DIRECTIONS: In the material below, find the line containing "is tighter still." and the line containing "its data arrived.", then reproduce exactly both of them and every line between, and nothing else.
BEGIN INPUT MATERIAL
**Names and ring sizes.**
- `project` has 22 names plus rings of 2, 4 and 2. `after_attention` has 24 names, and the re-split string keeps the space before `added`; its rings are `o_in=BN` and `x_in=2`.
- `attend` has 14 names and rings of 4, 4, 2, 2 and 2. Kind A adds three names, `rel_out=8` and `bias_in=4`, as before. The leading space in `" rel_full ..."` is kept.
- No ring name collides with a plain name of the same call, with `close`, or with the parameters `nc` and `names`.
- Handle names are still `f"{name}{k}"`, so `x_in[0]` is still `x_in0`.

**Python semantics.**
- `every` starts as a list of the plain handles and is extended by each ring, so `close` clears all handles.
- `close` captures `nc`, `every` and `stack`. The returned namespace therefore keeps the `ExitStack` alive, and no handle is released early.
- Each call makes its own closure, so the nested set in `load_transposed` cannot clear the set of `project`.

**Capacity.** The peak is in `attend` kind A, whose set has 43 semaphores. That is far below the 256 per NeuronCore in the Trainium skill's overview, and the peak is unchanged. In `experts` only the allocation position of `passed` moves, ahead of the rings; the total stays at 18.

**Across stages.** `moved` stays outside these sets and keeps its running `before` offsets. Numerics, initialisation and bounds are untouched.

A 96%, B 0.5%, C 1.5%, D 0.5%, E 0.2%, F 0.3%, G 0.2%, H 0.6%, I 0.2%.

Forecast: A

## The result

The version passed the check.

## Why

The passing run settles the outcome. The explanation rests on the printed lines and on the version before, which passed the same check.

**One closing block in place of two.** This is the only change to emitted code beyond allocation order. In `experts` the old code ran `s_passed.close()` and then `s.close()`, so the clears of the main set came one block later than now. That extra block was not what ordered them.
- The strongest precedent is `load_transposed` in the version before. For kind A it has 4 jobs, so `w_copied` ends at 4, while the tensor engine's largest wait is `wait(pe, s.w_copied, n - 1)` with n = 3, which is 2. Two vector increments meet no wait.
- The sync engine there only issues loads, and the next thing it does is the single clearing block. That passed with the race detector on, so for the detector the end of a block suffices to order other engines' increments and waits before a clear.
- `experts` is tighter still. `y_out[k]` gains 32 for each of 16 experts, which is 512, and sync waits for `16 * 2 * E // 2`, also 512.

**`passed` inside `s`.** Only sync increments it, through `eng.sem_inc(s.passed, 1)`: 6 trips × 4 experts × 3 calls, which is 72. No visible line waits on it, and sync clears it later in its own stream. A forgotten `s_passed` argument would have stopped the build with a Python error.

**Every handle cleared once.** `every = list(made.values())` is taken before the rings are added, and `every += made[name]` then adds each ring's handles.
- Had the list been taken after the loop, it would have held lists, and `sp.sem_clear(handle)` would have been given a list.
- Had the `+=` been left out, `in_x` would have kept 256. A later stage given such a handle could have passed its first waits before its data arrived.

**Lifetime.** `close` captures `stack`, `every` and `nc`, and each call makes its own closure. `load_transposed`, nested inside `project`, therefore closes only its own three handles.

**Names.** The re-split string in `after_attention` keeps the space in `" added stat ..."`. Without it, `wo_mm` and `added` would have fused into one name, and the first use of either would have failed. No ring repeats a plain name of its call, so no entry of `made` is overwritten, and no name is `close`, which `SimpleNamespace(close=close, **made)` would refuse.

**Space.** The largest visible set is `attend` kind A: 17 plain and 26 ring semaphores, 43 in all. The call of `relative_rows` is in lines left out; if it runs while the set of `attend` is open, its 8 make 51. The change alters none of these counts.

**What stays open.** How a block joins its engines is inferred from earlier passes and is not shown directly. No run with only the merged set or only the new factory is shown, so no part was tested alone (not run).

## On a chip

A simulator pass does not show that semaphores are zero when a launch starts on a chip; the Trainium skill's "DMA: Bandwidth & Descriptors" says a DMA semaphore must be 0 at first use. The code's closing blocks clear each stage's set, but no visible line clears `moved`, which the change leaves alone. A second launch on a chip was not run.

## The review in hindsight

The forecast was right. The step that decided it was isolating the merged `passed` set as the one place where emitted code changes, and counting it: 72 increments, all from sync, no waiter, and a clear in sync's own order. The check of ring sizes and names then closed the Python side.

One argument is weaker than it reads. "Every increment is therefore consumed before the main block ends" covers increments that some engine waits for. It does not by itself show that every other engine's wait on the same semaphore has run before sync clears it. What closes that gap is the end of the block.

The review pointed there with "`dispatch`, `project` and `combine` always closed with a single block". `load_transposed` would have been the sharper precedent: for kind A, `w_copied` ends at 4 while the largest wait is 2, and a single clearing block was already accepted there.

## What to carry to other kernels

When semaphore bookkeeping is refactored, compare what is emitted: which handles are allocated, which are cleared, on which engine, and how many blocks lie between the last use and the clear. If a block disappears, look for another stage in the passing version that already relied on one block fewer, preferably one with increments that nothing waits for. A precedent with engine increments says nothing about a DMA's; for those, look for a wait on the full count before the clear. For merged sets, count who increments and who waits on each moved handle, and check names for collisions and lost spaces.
END INPUT MATERIAL
EXERCISE OUTPUT:
- `experts` is tighter still. `y_out[k]` gains 32 for each of 16 experts, which is 512, and sync waits for `16 * 2 * E // 2`, also 512.

**`passed` inside `s`.** Only sync increments it, through `eng.sem_inc(s.passed, 1)`: 6 trips × 4 experts × 3 calls, which is 72. No visible line waits on it, and sync clears it later in its own stream. A forgotten `s_passed` argument would have stopped the build with a Python error.

**Every handle cleared once.** `every = list(made.values())` is taken before the rings are added, and `every += made[name]` then adds each ring's handles.
- Had the list been taken after the loop, it would have held lists, and `sp.sem_clear(handle)` would have been given a list.
- Had the `+=` been left out, `in_x` would have kept 256. A later stage given such a handle could have passed its first waits before its data arrived.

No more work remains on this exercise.